El primer problema es que aun cuando las empresas de plataformas se llaman a sí mismas “economías colaborativas”, está claro que no lo son, sino que utilizan ese término como un marketing positivo. Las plataformas como Uber son, en realidad, compañías tradicionales que utilizan internet para intermediar y extraer las ganancias de muchos individuos conectados. No generan nada parecido a relaciones sociales de colaboración. Mientras respeten sus condiciones y ganancias, las personas pueden salir y entrar de una plataforma-negocio cuando quieran.

“Un término como ‘plataforma’ no cae del cielo. Se extrae del vocabulario cultural disponible por partes interesadas con objetivos específicos y se masajea cuidadosamente para tener una resonancia particular”, advierte Tarleton Gillespie, profesor de Comunicación de la Universidad de Cornell, en su artículo “Las políticas de las plataformas”. Como ejemplo, señala el caso de YouTube, una plataforma de entretenimiento que se parece más a los medios tradicionales de lo que le gustaría admitir. “Al igual que con la radiodifusión, sus elecciones sobre qué puede aparecer, cómo está organizado, cómo se monetiza, qué se puede eliminar y por qué, y qué permite y prohíbe la arquitectura técnica, son todas intervenciones reales y sustantivas en los contornos del discurso público. Plantean los dilemas tradicionales sobre la libertad de expresión y la expresión pública, y algunos sustancialmente nuevos, para los cuales hay pocos precedentes o explicaciones”. Aunque suponen problemas nuevos, Gillespie señala que al adoptar sin críticas el discurso de las plataformas también adoptamos la idea de que ellas son neutrales y abiertas, y mejores que los modelos anteriores. Pero no lo son.

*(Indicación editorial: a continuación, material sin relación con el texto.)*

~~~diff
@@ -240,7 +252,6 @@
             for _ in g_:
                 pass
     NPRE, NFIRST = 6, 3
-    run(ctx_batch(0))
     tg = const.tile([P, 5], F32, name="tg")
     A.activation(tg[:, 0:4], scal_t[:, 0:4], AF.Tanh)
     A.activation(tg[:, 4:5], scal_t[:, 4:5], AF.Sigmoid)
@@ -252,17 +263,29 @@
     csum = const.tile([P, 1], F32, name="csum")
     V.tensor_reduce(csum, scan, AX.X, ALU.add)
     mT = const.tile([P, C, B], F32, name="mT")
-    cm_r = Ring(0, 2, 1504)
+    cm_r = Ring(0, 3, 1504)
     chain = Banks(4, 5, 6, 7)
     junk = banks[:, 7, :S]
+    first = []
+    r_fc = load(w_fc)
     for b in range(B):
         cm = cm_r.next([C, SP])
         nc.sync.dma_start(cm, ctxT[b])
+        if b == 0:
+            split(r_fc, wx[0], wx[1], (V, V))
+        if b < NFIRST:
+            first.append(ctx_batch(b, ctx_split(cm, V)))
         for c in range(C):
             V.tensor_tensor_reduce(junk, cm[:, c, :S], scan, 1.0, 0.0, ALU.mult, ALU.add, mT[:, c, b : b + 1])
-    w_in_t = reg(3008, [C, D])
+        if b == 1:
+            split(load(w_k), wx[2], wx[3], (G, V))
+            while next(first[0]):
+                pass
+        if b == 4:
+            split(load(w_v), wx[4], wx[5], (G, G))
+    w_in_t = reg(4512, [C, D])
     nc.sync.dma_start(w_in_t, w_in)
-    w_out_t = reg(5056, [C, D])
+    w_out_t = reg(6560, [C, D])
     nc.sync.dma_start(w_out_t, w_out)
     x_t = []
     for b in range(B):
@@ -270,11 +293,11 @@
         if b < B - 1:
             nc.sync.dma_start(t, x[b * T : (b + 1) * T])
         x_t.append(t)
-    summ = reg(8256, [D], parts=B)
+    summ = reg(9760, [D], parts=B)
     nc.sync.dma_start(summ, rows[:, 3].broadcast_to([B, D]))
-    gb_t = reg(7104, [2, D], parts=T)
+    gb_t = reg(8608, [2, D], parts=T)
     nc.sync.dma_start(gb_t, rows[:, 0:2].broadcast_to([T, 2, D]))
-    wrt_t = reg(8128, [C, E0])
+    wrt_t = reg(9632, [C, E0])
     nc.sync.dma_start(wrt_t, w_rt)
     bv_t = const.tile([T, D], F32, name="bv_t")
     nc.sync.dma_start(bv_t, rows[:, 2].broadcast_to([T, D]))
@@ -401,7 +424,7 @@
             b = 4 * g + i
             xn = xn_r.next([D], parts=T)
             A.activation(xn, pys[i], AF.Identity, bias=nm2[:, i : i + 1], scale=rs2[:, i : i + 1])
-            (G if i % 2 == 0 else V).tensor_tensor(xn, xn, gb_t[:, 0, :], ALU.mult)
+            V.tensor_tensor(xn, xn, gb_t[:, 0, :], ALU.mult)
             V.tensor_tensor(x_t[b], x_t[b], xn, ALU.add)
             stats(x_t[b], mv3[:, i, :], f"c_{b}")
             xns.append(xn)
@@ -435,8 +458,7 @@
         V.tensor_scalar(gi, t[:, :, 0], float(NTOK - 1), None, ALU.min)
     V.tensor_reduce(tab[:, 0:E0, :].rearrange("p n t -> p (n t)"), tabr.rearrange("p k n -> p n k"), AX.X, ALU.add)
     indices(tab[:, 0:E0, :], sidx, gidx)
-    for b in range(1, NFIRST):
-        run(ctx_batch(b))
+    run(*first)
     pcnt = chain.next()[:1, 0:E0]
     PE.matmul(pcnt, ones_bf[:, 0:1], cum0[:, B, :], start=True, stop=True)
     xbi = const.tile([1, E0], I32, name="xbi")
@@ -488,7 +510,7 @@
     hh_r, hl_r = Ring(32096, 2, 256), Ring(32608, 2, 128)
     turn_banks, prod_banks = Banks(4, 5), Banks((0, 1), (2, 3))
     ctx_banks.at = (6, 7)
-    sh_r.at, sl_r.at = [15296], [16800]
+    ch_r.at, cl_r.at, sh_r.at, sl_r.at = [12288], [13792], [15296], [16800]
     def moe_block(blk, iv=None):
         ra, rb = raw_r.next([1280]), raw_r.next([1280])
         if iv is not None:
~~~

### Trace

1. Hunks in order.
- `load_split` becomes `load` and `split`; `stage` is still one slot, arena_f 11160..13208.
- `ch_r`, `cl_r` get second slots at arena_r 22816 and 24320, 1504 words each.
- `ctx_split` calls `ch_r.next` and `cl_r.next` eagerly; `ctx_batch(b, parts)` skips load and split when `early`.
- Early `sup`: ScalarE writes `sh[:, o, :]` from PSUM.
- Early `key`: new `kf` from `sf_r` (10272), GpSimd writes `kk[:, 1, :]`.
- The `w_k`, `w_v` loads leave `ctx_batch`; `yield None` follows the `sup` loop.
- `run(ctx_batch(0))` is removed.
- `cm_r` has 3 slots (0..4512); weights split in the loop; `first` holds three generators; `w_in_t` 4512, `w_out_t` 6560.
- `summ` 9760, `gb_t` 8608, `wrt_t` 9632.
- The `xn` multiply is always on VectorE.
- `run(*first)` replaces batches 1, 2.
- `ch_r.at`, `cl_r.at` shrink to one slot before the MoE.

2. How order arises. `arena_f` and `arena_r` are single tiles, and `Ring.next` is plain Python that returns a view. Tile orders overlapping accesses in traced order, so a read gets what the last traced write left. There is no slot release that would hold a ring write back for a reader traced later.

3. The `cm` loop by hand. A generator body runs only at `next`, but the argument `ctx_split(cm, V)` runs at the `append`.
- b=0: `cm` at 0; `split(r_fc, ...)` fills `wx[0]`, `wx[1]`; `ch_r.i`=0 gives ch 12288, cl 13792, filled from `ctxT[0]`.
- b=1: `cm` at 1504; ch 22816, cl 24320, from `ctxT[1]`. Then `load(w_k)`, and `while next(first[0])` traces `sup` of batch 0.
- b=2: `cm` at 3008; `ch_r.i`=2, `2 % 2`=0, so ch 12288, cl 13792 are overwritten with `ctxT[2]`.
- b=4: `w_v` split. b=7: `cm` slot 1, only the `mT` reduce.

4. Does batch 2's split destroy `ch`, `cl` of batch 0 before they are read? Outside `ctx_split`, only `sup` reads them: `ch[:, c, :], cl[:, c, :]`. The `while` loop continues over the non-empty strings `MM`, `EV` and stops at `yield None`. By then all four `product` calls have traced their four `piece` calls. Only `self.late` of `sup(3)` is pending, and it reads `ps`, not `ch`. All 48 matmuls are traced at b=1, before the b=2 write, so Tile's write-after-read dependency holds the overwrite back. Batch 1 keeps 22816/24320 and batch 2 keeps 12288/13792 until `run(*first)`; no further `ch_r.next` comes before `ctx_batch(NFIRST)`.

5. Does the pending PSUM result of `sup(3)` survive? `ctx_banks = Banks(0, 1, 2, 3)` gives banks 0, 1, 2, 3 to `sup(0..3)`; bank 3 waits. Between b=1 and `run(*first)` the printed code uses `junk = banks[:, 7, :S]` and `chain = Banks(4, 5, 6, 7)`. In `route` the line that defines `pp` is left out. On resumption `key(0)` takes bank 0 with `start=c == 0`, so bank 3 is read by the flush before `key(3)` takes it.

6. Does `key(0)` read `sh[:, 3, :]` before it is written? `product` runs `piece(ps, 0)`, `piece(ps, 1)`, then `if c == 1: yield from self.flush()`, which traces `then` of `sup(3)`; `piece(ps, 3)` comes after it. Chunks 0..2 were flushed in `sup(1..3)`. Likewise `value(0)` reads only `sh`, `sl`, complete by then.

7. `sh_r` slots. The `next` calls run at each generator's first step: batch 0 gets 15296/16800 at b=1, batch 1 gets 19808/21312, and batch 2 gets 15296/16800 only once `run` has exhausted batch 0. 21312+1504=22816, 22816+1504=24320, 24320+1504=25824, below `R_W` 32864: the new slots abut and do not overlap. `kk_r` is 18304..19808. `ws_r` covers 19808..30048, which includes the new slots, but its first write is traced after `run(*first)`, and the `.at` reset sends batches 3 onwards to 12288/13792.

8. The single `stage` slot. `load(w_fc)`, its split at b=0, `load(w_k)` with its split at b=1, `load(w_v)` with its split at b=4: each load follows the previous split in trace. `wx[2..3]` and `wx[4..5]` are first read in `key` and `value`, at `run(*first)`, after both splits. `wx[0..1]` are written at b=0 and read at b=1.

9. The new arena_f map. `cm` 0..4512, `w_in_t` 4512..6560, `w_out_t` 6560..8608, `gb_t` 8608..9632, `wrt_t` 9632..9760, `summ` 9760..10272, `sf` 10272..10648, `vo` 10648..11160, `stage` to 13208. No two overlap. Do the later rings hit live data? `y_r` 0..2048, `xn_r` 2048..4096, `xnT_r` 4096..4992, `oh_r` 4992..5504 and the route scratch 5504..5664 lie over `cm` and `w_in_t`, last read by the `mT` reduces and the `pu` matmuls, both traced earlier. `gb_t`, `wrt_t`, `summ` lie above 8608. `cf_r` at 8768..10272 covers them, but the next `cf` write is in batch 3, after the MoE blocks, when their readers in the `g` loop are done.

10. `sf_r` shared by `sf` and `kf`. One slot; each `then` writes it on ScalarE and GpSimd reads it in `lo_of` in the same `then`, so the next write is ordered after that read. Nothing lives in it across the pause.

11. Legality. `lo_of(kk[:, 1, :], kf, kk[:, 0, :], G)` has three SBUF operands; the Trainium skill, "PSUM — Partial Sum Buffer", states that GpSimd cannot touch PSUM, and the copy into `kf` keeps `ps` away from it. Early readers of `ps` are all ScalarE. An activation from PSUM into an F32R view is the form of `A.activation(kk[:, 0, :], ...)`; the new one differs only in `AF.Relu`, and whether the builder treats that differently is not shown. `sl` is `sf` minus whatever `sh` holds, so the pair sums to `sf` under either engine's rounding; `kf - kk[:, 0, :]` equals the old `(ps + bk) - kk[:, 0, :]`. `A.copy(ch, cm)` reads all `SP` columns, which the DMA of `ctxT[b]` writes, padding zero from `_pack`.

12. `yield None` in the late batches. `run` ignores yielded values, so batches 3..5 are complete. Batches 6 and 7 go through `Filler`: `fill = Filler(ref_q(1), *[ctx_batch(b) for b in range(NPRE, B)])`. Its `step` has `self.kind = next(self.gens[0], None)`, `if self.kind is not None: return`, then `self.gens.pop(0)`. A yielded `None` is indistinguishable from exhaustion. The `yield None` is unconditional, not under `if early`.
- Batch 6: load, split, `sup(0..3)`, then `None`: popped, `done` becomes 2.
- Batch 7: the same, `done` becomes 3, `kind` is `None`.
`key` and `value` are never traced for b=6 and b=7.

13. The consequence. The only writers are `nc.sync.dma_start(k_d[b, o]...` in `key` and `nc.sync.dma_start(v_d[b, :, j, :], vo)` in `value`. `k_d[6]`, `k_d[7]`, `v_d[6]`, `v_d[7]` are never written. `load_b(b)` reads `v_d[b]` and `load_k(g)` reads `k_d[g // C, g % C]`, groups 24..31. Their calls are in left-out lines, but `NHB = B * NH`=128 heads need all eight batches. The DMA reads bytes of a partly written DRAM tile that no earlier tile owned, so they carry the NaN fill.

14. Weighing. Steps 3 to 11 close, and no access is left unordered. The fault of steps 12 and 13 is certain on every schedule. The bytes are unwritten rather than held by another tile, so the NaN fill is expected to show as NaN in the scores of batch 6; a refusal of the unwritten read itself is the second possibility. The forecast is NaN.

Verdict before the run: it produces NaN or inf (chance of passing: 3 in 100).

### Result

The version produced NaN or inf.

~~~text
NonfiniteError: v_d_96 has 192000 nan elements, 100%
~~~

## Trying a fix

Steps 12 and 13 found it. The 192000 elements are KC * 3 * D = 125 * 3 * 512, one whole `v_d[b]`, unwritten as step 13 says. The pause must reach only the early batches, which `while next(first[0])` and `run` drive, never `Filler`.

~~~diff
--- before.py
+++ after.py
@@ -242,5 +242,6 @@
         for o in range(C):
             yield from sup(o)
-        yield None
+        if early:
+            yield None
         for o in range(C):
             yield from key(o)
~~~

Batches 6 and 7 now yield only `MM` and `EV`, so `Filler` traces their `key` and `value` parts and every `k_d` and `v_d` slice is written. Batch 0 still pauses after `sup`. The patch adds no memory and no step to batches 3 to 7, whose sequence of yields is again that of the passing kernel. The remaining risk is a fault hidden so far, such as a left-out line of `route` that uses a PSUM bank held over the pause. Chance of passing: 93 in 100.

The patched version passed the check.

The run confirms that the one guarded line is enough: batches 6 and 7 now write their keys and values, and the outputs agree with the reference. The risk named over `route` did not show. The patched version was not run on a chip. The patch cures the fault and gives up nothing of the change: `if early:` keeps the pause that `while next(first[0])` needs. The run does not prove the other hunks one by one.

¿Cómo sería Uber si fuera un proyecto verdaderamente cooperativo? Probablemente, dice Fossatti, se adaptaría a la realidad de cada ciudad, “ya sea por el sector del transporte, por los gobiernos locales o por redes autónomas de personas, o quizá por un convenio entre las tres partes”. Y agrega: “Sería una hermosa posibilidad de debatir públicamente sobre movilidad y llegar a nuevas políticas en beneficio de todos. Pero no es el caso. Uber desembarca en cada ciudad con estrategias de presión sumamente agresivas ocultas tras el marketing de su slogan ‘Uber Love’. Incluso, una vez instalada la empresa en un territorio, se han reportado prácticas desleales contra los competidores directos que no tardan en llegar: los ‘uber baratos’, como Lyft”.

El activista español Rubén Martínez Moreno, investigador en el Instituto de Gobierno y Políticas Públicas de la Universidad Autónoma de Barcelona, también advierte sobre los intentos del capitalismo de plataforma por maquillarse como “economía colaborativa”. “No les interesa saber si la gestión es más o menos democrática, si se cierran o abren los datos y quién los explota, si se reparte equitativamente la riqueza producida, si se fiscaliza la actividad económica y ni mucho menos conocer el impacto social y territorial de su actividad”, escribe en la revista Contexto y Acción. Martínez Moreno alerta sobre el discurso de las grandes compañías que hablan de “toda esa colaboración social que produce economías más sostenibles y justas” mientras promueven, por ejemplo, modelos de trabajo sin protección para los trabajadores. Qué es, más bien, eso que hacen las grandes plataformas, se pregunta. La respuesta la encuentra en algo que, hace un siglo y medio, ya había estudiado Karl Marx: extraer beneficio privado de la cooperación social. “Dicho fácil: 12 obreros trabajando de manera coordinada durante una jornada laboral producen mucho más que un obrero trabajando 12 jornadas laborales. Ese plan disciplina la cooperación para hacer la producción más rentable para el empresario”, dice, y está claro que podemos ver, en muchas compañías “modernas e innovadoras” un plan en el que la cooperación produce un gran beneficio, pero nada novedoso, sino que se trata de un eufemismo mediado por tecnología para algo que ya conocíamos: trabajar mucho para que otros ganen.